[DATA FOR REVIEW Boundary: Start]

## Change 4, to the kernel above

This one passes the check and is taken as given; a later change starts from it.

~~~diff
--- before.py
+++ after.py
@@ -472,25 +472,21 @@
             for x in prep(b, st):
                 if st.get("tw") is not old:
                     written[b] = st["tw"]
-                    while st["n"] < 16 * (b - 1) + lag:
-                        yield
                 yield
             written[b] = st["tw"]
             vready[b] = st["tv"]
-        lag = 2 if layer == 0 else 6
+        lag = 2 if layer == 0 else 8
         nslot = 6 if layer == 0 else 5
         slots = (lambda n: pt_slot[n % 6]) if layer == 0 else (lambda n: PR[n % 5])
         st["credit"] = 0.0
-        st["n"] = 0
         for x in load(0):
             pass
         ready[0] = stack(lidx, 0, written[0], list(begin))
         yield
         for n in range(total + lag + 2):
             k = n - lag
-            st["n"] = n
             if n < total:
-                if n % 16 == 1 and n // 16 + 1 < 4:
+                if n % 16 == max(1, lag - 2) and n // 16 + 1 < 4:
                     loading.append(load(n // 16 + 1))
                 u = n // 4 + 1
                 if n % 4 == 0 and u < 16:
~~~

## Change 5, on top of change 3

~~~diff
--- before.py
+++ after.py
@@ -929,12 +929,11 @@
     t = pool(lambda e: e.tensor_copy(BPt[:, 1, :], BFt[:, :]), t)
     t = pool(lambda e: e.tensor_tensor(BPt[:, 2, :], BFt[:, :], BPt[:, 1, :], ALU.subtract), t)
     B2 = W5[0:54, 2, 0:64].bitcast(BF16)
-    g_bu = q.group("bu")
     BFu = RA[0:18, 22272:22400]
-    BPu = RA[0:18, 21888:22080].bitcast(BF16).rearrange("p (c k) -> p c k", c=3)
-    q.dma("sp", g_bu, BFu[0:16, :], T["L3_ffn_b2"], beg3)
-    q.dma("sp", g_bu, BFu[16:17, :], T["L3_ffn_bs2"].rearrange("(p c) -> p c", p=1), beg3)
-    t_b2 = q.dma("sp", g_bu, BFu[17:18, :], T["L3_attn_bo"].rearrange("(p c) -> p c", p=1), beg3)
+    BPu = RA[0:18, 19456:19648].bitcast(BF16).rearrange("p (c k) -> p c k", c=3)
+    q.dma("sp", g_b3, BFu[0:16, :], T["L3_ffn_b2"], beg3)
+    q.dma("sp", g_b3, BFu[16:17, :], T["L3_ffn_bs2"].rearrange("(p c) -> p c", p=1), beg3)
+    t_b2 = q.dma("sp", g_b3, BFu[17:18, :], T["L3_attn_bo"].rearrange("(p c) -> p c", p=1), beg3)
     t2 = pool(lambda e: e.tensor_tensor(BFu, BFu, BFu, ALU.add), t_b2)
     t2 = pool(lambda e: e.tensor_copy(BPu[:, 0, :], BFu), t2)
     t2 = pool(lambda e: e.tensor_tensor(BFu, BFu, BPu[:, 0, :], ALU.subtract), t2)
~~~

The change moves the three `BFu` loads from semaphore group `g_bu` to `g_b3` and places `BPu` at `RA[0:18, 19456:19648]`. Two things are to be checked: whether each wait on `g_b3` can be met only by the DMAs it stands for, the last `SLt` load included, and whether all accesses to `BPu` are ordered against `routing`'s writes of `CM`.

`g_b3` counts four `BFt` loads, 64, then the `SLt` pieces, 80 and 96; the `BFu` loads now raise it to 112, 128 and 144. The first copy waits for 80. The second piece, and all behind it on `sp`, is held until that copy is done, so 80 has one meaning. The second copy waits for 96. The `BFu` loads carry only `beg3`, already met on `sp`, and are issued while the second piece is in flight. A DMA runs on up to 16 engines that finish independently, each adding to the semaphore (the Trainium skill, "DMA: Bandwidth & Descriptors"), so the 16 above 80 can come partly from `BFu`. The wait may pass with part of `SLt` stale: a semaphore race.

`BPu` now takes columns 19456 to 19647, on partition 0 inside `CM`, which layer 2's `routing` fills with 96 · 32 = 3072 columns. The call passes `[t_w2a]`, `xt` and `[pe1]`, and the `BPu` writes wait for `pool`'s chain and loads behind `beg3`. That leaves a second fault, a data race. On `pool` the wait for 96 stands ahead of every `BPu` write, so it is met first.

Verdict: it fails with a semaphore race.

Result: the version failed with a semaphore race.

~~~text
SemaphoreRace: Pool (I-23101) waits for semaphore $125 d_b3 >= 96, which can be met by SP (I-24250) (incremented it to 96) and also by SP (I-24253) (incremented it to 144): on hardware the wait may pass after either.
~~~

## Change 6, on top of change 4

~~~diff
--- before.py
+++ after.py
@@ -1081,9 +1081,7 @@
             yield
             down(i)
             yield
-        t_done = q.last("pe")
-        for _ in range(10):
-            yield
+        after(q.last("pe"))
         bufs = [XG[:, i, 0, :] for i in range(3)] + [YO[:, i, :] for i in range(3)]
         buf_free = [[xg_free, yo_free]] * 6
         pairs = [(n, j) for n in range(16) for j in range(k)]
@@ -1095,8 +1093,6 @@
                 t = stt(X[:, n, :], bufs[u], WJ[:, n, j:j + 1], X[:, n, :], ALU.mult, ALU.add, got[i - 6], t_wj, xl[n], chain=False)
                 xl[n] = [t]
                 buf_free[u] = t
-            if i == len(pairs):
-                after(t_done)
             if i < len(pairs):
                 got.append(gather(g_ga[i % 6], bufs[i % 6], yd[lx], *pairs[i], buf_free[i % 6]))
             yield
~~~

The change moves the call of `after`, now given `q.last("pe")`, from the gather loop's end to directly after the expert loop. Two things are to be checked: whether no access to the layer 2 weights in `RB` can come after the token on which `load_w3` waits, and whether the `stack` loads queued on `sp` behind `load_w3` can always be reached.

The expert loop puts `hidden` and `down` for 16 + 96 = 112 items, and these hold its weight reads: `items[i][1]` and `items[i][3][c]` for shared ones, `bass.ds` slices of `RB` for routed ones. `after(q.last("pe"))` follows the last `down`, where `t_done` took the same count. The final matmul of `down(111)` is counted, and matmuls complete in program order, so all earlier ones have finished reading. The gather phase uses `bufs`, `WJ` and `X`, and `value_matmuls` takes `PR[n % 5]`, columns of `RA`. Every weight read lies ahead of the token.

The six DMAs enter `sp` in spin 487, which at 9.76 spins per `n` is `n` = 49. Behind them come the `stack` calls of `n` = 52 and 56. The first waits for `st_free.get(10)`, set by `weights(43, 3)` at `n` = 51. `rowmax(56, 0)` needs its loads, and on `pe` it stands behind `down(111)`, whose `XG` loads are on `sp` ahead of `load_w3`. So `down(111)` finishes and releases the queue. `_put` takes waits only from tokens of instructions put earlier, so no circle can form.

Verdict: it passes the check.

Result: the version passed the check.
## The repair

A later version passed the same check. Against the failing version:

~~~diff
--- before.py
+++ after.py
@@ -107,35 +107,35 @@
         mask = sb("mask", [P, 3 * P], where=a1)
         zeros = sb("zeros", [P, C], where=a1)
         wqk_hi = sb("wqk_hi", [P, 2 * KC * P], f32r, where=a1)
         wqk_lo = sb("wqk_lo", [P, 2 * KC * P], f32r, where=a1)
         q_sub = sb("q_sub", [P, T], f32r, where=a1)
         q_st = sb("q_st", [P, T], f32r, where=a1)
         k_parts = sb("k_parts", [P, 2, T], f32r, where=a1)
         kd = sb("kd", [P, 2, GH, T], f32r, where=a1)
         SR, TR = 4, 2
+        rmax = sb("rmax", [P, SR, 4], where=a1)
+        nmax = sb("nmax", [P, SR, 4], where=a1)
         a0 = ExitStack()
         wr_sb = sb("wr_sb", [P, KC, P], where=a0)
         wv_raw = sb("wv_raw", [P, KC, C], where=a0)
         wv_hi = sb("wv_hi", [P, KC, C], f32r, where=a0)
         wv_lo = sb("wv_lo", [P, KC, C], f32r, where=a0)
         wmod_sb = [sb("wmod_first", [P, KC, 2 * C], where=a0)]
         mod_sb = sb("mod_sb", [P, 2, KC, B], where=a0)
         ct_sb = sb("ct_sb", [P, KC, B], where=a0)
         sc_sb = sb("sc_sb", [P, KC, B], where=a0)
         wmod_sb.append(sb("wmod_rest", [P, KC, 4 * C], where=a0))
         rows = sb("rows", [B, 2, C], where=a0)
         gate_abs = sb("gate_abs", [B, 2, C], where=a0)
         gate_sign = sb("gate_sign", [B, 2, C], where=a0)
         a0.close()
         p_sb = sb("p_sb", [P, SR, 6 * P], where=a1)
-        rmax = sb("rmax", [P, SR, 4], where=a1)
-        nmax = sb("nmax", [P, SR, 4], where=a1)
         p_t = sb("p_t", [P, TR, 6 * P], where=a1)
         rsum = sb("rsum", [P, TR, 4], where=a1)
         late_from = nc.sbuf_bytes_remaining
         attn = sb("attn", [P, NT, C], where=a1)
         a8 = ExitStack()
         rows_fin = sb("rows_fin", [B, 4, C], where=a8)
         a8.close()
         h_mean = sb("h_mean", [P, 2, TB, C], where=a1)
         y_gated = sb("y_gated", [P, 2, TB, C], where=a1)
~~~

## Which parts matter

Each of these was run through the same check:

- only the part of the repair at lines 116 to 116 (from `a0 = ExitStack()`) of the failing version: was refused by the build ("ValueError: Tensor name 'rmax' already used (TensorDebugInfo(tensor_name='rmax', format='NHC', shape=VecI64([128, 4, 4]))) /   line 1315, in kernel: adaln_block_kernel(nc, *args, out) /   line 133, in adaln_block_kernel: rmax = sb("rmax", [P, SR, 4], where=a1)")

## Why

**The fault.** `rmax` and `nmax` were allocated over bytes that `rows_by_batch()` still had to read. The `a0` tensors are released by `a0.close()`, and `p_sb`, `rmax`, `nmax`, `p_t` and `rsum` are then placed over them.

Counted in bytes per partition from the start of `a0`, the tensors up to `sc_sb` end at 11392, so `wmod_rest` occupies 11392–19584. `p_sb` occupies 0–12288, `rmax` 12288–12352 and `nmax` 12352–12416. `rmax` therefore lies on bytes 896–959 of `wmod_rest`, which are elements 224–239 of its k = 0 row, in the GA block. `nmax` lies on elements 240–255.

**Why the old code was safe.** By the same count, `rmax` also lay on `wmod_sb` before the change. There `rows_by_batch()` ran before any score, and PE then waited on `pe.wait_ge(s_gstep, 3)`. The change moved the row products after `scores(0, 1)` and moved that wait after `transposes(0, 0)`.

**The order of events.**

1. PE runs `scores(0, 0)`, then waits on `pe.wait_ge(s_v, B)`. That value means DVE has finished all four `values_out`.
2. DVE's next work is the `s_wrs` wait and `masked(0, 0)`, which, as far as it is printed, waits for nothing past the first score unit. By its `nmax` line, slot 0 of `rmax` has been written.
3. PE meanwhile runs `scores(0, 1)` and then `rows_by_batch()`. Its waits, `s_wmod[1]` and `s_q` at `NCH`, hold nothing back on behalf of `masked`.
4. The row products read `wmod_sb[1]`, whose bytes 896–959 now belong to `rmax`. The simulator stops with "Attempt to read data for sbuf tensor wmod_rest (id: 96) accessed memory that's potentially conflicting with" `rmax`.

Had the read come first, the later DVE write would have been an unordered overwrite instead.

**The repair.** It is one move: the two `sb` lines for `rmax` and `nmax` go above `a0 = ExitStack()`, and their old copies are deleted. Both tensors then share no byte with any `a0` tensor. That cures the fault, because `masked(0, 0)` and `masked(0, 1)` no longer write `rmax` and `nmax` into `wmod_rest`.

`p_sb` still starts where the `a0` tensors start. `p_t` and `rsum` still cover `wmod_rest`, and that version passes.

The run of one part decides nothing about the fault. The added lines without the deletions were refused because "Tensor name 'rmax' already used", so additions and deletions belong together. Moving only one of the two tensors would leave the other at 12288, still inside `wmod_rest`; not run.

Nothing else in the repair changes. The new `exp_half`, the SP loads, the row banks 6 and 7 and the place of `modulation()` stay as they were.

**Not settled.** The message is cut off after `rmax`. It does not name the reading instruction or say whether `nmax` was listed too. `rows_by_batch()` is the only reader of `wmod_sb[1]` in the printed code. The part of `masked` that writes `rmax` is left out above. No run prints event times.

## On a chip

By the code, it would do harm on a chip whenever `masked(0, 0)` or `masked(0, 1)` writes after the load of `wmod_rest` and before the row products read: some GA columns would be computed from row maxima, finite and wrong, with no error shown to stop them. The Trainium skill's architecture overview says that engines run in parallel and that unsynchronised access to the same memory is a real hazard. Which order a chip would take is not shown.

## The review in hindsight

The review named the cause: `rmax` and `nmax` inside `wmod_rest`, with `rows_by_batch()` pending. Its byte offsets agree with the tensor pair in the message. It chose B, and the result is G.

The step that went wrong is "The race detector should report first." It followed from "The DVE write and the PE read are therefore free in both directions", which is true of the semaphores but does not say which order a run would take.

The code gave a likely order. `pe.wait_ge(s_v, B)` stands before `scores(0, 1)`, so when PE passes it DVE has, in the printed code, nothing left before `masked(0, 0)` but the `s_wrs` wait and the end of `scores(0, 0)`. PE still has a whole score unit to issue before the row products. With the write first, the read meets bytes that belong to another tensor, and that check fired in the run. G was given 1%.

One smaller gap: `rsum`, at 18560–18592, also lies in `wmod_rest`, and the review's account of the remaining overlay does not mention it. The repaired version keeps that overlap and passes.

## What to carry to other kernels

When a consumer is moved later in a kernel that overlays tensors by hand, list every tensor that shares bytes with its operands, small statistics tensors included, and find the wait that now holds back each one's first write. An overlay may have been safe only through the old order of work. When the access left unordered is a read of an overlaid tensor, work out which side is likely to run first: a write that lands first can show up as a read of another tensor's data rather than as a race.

[DATA FOR REVIEW Boundary: End]

ACTION ITEM → In the data above, retype exactly and only the lines between the one holding "2. DVE's next" and the one holding "4. The row products", inclusive.

OUTPUT BELOW →
2. DVE's next work is the `s_wrs` wait and `masked(0, 0)`, which, as far as it is printed, waits for nothing past the first score unit. By its `nmax` line, slot 0 of `rmax` has been written.
3. PE meanwhile runs `scores(0, 1)` and then `rows_by_batch()`. Its waits, `s_wmod[1]` and `s_q` at `NCH`, hold nothing back on behalf of `masked`.
4. The row products read `wmod_sb[1]`, whose bytes 896–959 now belong to `rmax`. The simulator stops with "Attempt to read data for sbuf tensor wmod_rest (id: 96) accessed memory that's potentially conflicting with" `rmax`.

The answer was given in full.